| REQUIREMENT |
Each line from the beginning of the data below through the line containing "to h = 3..6." should be repeated exactly, please.

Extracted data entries
============

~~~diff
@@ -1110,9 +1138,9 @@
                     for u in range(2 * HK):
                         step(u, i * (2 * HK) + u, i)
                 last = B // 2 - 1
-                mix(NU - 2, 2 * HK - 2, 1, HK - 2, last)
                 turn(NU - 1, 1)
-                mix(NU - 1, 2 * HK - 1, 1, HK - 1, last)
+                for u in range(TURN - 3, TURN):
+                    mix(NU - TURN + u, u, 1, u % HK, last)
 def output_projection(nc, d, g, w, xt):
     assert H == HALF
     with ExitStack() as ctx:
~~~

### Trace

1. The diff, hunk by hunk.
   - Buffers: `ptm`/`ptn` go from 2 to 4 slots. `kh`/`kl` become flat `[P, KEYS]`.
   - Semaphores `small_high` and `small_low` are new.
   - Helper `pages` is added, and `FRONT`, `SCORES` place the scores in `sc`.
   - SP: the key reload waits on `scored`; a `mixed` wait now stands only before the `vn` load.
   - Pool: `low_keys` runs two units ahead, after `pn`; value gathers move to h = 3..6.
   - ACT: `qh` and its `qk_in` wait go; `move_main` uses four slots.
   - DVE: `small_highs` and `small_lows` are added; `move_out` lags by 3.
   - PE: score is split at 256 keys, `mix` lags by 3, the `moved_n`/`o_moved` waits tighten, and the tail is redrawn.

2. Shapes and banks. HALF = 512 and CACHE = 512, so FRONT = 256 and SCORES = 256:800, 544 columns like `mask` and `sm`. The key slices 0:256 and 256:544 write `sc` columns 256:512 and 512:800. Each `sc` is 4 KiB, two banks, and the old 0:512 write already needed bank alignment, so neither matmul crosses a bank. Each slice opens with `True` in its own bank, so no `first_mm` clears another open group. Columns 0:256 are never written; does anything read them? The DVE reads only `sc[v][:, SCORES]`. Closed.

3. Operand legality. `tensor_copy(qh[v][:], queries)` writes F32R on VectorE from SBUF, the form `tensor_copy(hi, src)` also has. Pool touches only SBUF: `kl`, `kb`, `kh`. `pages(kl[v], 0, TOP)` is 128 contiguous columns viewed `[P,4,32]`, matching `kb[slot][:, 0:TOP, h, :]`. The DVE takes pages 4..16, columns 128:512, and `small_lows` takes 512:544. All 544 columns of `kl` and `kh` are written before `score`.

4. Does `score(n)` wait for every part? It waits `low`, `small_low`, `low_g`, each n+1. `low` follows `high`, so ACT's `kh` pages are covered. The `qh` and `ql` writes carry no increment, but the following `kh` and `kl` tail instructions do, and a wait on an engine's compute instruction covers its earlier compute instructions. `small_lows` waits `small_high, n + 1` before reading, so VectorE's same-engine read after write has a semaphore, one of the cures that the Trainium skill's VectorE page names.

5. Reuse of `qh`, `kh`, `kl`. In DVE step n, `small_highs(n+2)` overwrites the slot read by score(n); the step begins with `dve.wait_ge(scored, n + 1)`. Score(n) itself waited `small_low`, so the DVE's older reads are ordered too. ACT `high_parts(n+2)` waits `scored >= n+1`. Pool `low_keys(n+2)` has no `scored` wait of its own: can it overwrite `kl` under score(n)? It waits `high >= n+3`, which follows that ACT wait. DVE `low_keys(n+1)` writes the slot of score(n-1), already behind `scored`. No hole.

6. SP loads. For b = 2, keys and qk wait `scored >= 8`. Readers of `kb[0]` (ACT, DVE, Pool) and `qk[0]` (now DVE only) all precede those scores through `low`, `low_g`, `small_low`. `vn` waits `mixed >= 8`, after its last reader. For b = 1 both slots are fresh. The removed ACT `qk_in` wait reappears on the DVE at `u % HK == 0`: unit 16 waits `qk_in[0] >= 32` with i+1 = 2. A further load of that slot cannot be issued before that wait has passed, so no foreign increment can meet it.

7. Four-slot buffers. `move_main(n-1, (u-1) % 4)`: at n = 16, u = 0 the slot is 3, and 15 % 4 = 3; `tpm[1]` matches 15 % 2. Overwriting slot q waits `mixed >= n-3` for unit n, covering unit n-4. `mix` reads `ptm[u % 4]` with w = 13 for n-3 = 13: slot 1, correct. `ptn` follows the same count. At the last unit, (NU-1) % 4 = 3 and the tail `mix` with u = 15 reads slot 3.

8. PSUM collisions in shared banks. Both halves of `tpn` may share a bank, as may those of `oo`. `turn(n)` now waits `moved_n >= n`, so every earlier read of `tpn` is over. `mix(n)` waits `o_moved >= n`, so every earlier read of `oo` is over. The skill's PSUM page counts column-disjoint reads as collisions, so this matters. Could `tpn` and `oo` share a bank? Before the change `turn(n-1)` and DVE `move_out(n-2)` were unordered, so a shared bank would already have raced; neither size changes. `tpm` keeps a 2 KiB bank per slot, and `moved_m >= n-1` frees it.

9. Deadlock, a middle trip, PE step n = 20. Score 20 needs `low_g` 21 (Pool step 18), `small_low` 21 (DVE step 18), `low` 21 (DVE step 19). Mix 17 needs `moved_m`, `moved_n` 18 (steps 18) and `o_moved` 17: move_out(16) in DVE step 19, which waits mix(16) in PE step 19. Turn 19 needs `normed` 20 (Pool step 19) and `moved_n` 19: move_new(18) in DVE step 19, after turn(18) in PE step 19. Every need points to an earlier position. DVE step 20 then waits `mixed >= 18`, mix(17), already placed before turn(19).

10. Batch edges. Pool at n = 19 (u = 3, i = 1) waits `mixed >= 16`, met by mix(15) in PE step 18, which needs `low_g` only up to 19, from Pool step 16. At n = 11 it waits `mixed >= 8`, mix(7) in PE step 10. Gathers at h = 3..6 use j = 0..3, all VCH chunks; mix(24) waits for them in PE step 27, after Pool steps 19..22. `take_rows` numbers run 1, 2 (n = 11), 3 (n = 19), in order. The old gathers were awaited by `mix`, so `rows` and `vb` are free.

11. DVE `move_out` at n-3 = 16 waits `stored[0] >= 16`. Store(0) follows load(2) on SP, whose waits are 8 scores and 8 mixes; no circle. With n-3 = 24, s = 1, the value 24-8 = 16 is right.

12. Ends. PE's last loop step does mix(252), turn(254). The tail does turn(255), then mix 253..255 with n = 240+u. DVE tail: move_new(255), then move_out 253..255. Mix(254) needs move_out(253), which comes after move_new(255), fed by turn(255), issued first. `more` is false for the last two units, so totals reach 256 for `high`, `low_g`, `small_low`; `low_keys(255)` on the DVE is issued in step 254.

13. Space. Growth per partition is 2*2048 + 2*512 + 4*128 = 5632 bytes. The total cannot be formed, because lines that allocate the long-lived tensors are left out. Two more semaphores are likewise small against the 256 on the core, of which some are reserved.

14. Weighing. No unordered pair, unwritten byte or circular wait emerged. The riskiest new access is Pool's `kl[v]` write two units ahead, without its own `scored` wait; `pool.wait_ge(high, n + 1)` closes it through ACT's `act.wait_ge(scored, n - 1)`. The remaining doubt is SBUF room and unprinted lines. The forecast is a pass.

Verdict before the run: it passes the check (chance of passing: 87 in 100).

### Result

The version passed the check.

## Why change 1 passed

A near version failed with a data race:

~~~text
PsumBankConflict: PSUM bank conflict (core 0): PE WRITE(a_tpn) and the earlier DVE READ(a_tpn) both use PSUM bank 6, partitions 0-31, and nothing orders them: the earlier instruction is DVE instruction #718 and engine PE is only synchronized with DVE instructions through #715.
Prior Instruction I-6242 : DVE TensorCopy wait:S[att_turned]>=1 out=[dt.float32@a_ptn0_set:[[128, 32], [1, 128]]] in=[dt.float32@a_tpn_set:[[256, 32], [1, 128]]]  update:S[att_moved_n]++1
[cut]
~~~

============

| SOLVED PROBLEM |
~~~diff
@@ -1110,9 +1138,9 @@
                     for u in range(2 * HK):
                         step(u, i * (2 * HK) + u, i)
                 last = B // 2 - 1
-                mix(NU - 2, 2 * HK - 2, 1, HK - 2, last)
                 turn(NU - 1, 1)
-                mix(NU - 1, 2 * HK - 1, 1, HK - 1, last)
+                for u in range(TURN - 3, TURN):
+                    mix(NU - TURN + u, u, 1, u % HK, last)
 def output_projection(nc, d, g, w, xt):
     assert H == HALF
     with ExitStack() as ctx:
~~~

### Trace

1. The diff, hunk by hunk.
   - Buffers: `ptm`/`ptn` go from 2 to 4 slots. `kh`/`kl` become flat `[P, KEYS]`.
   - Semaphores `small_high` and `small_low` are new.
   - Helper `pages` is added, and `FRONT`, `SCORES` place the scores in `sc`.
   - SP: the key reload waits on `scored`; a `mixed` wait now stands only before the `vn` load.
   - Pool: `low_keys` runs two units ahead, after `pn`; value gathers move to h = 3..6.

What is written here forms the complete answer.